**Your assignment**
The answer is every line of the records that holds the word "also", copied in full.

#### Records for this task

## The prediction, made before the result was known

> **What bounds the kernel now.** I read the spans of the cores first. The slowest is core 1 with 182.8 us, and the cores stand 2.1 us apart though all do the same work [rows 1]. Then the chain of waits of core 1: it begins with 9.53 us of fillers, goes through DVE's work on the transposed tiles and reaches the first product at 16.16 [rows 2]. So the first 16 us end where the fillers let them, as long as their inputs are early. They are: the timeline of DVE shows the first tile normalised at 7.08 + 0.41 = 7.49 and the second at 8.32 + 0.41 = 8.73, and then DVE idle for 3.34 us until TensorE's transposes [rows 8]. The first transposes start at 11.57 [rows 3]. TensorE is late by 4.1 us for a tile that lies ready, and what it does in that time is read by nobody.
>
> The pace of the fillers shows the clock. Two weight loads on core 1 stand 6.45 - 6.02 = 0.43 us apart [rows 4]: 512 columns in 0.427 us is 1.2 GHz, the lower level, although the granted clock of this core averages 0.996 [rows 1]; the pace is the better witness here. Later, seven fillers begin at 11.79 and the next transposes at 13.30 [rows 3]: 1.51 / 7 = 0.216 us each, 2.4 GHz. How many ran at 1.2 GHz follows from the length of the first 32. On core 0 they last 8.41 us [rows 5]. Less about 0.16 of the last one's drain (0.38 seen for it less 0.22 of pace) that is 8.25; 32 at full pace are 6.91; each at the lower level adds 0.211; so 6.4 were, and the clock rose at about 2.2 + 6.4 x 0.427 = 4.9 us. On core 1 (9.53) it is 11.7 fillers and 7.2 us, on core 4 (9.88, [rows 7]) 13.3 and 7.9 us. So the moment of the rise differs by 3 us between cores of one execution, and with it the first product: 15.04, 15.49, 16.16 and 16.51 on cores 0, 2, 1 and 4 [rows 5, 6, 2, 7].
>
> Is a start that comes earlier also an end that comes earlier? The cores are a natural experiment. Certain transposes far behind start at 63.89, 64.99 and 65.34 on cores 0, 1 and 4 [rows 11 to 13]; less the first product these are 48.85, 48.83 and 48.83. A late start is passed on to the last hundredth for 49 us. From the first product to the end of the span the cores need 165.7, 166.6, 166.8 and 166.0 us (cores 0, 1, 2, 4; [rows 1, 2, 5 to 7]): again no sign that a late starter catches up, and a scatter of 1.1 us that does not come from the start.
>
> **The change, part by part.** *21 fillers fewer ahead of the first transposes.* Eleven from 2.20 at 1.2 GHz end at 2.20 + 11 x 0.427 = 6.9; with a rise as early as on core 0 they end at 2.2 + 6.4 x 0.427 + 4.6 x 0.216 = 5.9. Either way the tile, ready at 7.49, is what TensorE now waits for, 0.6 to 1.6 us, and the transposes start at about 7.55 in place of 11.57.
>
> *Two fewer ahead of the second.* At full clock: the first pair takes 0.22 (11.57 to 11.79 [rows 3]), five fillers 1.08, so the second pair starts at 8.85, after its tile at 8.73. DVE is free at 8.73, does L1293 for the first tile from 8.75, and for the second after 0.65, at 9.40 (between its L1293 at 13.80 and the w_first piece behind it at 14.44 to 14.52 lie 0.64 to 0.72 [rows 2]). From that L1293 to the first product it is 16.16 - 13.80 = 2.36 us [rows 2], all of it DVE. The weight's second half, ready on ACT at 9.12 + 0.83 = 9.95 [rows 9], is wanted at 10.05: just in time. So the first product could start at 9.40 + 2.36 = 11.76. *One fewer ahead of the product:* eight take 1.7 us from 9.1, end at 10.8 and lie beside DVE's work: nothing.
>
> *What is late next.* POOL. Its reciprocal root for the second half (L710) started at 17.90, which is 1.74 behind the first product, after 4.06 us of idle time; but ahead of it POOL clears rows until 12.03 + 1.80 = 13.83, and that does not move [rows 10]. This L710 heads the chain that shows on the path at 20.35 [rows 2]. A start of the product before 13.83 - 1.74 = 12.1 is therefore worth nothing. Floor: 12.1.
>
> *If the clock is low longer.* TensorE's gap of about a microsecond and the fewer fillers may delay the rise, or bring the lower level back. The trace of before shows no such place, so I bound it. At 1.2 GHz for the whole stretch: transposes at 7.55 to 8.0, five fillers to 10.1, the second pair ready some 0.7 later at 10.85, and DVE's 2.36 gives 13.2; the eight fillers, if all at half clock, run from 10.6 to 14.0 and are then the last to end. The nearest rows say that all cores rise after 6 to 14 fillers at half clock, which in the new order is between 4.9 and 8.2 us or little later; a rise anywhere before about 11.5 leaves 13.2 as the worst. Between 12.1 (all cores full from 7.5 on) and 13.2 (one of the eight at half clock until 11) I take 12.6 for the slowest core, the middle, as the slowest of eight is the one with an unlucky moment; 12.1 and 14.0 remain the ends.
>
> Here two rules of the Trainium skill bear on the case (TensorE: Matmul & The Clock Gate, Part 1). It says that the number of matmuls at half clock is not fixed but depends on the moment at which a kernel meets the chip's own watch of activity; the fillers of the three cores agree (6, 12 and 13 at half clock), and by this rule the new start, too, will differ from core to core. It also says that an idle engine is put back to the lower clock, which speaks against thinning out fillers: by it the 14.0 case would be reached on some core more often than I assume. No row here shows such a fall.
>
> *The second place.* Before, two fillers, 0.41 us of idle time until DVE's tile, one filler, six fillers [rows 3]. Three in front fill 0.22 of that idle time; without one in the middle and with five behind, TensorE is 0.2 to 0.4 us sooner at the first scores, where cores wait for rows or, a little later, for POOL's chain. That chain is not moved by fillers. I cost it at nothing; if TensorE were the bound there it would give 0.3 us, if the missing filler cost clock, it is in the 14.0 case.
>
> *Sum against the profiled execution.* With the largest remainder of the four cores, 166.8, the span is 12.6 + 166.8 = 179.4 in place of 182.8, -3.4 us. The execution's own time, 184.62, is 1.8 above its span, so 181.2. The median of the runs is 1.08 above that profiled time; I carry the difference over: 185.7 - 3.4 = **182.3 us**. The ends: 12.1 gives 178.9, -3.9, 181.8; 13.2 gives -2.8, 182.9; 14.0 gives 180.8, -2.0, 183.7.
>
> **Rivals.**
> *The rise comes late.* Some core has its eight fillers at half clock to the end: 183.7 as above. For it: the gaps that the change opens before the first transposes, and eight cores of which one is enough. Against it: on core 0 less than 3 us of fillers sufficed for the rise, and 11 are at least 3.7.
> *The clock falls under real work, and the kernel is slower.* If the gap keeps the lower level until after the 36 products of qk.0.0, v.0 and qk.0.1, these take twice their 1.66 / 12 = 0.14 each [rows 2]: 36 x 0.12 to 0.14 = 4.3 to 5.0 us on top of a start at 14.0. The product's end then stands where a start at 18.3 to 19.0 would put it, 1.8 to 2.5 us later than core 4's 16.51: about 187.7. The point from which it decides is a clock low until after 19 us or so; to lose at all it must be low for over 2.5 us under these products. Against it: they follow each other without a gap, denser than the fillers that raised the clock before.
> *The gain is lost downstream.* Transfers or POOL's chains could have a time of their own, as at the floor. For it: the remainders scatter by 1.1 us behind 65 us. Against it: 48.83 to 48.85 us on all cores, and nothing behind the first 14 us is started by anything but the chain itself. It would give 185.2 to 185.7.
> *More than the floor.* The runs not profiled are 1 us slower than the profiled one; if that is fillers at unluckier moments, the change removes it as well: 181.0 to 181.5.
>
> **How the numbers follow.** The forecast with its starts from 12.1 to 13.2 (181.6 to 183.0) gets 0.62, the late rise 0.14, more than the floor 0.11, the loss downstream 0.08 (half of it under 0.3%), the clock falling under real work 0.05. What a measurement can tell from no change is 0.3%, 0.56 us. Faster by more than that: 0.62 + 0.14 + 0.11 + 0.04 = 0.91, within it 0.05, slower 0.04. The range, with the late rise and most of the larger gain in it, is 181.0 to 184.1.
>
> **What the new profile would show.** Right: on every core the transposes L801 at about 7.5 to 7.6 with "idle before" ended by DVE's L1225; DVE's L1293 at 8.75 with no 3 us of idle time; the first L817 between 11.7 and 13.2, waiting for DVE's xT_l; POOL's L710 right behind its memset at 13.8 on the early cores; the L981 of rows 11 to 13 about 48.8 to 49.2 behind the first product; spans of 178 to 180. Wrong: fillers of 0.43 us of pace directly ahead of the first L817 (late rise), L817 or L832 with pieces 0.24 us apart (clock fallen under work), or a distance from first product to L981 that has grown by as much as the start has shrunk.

########

**Task result**
> Is a start that comes earlier also an end that comes earlier? The cores are a natural experiment. Certain transposes far behind start at 63.89, 64.99 and 65.34 on cores 0, 1 and 4 [rows 11 to 13]; less the first product these are 48.85, 48.83 and 48.83. A late start is passed on to the last hundredth for 49 us. From the first product to the end of the span the cores need 165.7, 166.6, 166.8 and 166.0 us (cores 0, 1, 2, 4; [rows 1, 2, 5 to 7]): again no sign that a late starter catches up, and a scatter of 1.1 us that does not come from the start.
> Here two rules of the Trainium skill bear on the case (TensorE: Matmul & The Clock Gate, Part 1). It says that the number of matmuls at half clock is not fixed but depends on the moment at which a kernel meets the chip's own watch of activity; the fillers of the three cores agree (6, 12 and 13 at half clock), and by this rule the new start, too, will differ from core to core. It also says that an idle engine is put back to the lower clock, which speaks against thinning out fillers: by it the 14.0 case would be reached on some core more often than I assume. No row here shows such a fall.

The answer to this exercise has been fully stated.